Les carrières marbrières du Haut-Jura (39) Chassal et Pratz

, par  Eustache

Du marbre dans le Jura ?
Pas tout à fait... mais une qualité de calcaire veiné et coloré qui se prête bien au polissage.

On peut dénombrer environ 80 anciens sites d’extraction de calcaire marbrier en Franche-Comté.
Dans les environs de St-Claude, celles de Chassal et de Pratz, associées à la marbrerie de Molinges, étaient les plus importantes.

A la fin de l’ère secondaire, il y a 115 millions d’années, le Jura était encore (mais plus pour très longtemps) une mer tropicale peu profonde.

Sur ses fonds marins se sont déposés jusqu’à deux cents mètres de sédiments fins, dont il ne reste aujourd’hui que quelques dizaines de mètres au creux des synclinaux de la Haute-Chaîne ou entre Besançon et Gray.

Dans la région de St-Claude, ces calcaires présentent un profil particulier : ils ont été fortement fracturés lors des plissements de la chaîne jurassienne, puis la calcite, teintée de produits de dissolution a recristalisé dans les fissures.

Ces calcaires fins et veinés sont aptes au polissage et ont été exploités dans de nombreuses carrières de la région de St-Claude.

Ils ont pris la dénomination de "marbre" auprès des carriers et sculpteurs, mais les vrais marbres étant des roches métamorphiques, ce sont en réalité, au sens géologique, des "pierres marbrières".

Les deux principales carrières se trouvent à Pratz et à Chassal, de part et d’autre de la vallée de la Bienne.

la Carrière de Chassal

C’est en 1768 que le curé du village découvrit cette pierre veinée jaune ou violette, à laquelle on donna le nom de brocatelle de par sa ressemblance avec les brocards, étoffes brochées de fils précieux.

La brocatelle a été utilisée du XVIIIe au XXe siècle pour réaliser des plaques de commodes, bahuts, crédences, tables de chevet...

La carrière a été exploitée à ciel ouvert à partir de 1822.
Les blocs sont détachés au pic, au coin, à la broche et à la masse, puis écartés à l’aide de pinces à talon (leviers), enfin traînés au treuil jusqu’à l’aire de stockage à l’aide de rondins.

Plus tard, c’est au fil hélicoïdal que sont débités les blocs.

En 1928 commence l’extraction souterraine, plus coûteuse et technique, la qualité et la valeur de la veine de brocatelle justifiant la décision.

La carrière de Chassal est l’une des rares carrières d’extraction souterraine de France.
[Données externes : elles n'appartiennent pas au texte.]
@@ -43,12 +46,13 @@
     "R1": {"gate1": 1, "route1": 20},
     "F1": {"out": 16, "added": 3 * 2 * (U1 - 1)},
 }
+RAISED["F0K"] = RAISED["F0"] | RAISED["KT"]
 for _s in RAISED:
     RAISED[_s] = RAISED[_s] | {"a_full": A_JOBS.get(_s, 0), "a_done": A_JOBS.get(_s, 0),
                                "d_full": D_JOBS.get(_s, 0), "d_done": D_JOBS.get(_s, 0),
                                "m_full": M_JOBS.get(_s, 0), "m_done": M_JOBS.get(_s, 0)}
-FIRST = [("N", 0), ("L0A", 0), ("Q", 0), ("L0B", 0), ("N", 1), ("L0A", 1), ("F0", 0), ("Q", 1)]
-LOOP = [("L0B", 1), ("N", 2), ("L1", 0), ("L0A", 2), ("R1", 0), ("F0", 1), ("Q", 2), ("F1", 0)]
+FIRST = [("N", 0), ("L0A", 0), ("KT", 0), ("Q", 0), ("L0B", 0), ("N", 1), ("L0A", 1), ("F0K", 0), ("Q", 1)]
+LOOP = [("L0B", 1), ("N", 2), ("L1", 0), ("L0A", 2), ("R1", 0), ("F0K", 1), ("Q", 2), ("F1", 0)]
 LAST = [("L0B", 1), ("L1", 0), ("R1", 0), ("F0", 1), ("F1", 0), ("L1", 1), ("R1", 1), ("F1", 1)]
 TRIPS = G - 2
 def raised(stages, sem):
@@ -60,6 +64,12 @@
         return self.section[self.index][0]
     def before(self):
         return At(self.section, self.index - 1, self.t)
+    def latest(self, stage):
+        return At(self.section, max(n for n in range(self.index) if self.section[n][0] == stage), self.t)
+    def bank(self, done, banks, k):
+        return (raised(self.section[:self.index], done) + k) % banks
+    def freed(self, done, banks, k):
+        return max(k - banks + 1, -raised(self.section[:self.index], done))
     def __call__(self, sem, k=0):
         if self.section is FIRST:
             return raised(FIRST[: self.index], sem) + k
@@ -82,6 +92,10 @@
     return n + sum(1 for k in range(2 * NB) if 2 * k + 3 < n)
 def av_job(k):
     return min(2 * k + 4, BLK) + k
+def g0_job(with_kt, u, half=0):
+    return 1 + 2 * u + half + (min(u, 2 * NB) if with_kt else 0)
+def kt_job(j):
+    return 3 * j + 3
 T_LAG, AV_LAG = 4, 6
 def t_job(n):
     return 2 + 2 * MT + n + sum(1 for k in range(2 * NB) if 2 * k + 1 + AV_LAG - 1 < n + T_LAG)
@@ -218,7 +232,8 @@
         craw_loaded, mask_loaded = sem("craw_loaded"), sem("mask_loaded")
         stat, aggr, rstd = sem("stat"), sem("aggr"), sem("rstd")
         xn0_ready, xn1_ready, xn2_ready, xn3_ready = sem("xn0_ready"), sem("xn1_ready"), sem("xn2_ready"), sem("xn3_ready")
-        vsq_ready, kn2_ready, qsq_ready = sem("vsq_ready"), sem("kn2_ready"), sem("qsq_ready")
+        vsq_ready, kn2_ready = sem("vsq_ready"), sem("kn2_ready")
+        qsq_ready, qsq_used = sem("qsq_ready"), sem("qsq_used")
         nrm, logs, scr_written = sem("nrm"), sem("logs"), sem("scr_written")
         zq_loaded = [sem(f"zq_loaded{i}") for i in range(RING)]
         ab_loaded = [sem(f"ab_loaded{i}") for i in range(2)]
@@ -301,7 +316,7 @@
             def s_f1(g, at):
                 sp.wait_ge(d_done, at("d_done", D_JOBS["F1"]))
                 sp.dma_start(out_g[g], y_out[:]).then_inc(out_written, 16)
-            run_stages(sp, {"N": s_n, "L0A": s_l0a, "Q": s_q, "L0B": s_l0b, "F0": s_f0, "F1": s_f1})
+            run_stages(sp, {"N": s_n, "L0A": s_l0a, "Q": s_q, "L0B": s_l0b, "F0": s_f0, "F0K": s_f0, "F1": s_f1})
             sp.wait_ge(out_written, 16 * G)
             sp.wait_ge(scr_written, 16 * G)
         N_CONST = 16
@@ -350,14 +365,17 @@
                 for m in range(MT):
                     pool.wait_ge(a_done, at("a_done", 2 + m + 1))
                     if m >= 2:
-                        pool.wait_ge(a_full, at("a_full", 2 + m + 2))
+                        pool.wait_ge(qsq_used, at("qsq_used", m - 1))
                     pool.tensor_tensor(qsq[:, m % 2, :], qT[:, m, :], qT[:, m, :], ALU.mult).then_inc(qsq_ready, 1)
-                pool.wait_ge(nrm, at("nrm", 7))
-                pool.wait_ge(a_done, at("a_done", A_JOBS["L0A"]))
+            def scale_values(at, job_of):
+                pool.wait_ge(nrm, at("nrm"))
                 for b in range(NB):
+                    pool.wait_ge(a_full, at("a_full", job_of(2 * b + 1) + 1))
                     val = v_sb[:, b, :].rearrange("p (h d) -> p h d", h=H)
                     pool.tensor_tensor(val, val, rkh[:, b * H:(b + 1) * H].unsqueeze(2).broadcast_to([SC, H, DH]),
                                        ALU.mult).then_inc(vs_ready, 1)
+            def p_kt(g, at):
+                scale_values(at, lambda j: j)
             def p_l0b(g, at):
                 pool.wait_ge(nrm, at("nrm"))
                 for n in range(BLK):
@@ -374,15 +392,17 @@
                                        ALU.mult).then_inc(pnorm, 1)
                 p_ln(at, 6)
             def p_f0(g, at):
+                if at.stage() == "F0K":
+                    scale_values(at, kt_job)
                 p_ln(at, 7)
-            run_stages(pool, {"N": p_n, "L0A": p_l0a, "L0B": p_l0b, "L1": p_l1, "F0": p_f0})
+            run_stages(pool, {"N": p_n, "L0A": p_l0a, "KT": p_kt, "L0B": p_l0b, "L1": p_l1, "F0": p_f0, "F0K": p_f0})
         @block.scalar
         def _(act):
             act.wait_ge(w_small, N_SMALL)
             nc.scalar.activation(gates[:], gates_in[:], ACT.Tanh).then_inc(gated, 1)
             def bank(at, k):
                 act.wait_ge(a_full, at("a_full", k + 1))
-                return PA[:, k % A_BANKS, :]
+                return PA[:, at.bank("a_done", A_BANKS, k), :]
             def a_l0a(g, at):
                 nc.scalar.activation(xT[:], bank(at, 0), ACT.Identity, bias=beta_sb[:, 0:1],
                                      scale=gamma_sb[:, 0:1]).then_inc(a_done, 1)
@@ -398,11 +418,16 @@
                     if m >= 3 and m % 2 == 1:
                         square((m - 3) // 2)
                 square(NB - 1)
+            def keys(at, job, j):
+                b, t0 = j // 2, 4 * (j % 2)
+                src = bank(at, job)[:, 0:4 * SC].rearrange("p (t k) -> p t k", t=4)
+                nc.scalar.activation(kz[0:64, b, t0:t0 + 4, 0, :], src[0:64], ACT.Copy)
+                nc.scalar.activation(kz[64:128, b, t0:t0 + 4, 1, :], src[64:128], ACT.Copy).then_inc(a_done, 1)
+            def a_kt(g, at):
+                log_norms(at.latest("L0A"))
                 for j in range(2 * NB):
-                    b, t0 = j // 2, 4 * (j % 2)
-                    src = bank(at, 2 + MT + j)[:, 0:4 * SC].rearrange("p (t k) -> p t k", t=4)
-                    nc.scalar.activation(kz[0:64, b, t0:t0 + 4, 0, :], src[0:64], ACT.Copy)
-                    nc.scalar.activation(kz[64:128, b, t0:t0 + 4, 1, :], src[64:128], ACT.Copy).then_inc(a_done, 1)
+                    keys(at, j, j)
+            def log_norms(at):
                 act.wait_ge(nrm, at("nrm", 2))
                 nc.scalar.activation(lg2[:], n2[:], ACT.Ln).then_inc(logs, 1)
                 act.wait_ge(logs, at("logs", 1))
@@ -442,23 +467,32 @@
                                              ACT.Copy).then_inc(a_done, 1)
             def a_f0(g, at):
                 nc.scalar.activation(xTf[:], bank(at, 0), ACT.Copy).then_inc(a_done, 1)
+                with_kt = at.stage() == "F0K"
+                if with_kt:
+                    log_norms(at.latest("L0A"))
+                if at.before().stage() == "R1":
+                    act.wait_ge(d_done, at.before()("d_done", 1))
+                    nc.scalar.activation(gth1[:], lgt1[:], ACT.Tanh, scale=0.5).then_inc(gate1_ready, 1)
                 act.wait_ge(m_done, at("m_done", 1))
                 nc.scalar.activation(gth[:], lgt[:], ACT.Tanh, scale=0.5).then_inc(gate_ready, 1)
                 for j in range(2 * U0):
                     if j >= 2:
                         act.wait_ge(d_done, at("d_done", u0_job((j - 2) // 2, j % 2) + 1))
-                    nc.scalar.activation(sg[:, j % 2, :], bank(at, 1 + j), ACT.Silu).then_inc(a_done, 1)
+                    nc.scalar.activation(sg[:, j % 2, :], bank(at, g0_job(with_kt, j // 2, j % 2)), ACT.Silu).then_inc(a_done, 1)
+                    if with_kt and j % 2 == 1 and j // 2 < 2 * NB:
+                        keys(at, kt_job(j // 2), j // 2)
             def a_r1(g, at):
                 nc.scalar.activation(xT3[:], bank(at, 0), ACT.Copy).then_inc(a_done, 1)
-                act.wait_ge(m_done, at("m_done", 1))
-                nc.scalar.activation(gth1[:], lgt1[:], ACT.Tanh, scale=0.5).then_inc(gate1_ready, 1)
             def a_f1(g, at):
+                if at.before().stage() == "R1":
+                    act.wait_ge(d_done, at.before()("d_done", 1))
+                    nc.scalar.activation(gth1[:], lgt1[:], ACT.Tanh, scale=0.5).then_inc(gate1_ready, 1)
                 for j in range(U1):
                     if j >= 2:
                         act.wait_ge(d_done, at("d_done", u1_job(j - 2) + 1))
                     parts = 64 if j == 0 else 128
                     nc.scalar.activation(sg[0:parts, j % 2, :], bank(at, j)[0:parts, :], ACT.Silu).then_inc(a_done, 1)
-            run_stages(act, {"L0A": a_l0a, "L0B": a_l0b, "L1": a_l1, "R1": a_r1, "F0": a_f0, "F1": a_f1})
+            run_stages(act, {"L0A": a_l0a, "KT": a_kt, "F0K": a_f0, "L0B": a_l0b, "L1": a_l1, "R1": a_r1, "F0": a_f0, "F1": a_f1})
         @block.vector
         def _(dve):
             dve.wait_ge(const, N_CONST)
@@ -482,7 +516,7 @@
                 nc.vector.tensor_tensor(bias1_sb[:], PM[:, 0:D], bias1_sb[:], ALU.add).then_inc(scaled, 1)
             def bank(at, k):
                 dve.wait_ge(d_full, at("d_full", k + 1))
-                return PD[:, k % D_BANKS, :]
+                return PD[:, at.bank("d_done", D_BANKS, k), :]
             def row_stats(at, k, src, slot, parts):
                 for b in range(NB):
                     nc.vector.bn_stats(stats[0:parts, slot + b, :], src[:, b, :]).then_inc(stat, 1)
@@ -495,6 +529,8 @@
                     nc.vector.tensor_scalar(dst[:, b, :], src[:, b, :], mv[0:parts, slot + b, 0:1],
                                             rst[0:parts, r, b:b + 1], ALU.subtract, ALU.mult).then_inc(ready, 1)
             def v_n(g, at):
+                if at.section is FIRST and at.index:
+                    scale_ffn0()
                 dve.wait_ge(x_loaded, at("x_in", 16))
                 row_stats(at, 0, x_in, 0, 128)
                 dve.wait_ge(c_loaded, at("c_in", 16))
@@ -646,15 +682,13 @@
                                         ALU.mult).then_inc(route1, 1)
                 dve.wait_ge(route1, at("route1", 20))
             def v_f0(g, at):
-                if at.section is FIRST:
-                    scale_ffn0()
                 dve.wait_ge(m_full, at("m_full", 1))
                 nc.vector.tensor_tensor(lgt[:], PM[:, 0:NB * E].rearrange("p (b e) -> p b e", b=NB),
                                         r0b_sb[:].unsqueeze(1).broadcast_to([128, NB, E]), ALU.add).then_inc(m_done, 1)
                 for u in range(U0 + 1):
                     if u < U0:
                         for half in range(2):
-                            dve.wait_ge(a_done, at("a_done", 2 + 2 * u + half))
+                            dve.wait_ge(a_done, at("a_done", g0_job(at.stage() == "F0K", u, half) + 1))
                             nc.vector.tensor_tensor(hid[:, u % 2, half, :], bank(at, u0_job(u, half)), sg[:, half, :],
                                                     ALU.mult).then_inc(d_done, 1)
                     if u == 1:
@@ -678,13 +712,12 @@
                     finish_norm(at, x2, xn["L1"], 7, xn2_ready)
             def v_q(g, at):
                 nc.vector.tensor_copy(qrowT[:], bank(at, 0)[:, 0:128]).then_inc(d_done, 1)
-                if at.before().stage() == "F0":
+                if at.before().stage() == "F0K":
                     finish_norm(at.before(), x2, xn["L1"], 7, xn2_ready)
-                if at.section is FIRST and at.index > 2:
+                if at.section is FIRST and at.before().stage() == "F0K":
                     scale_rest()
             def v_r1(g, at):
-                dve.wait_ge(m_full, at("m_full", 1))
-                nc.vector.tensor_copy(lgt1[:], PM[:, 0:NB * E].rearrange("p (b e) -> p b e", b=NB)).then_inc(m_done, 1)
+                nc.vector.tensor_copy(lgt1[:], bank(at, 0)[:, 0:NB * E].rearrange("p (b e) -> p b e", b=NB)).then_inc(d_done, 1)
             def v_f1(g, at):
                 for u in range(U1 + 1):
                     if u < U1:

On y extrait des blocs pesant 200 à 300 tonnes, que l’on débite ensuite en plus petits.

On scie au fil d’acier hélicoïdal à raison d’un mètre par jour (travail nuit & jour).
Mais avant cela, il faut 3 mois de travail pour creuser à la broche, les galeries et le puits qui permettront le passage du fil de sciage, évidemment à renouveler parallèlement sur cinq faces du bloc...

Le site d’extraction présente une dizaine d’entrées sur 300 m de falaise, et a été creusé sur environ 80 m en ménageant des piliers de soutènement.

La carrière a été fermée en 1984. Elle est occasionnnellement exploitée, mais à ciel ouvert uniquement.

la carrière de Pratz

Le calcaire marbier de Pratz aurait été exploité de longue date, mais c’est seulement au milieu du XIXe siècle que nous en avons témoignage.
Le marbre de Pratz est apellée Jaune fleuri, ou Jaune Lamartine (riche propriétaire local, père d’Alphonse)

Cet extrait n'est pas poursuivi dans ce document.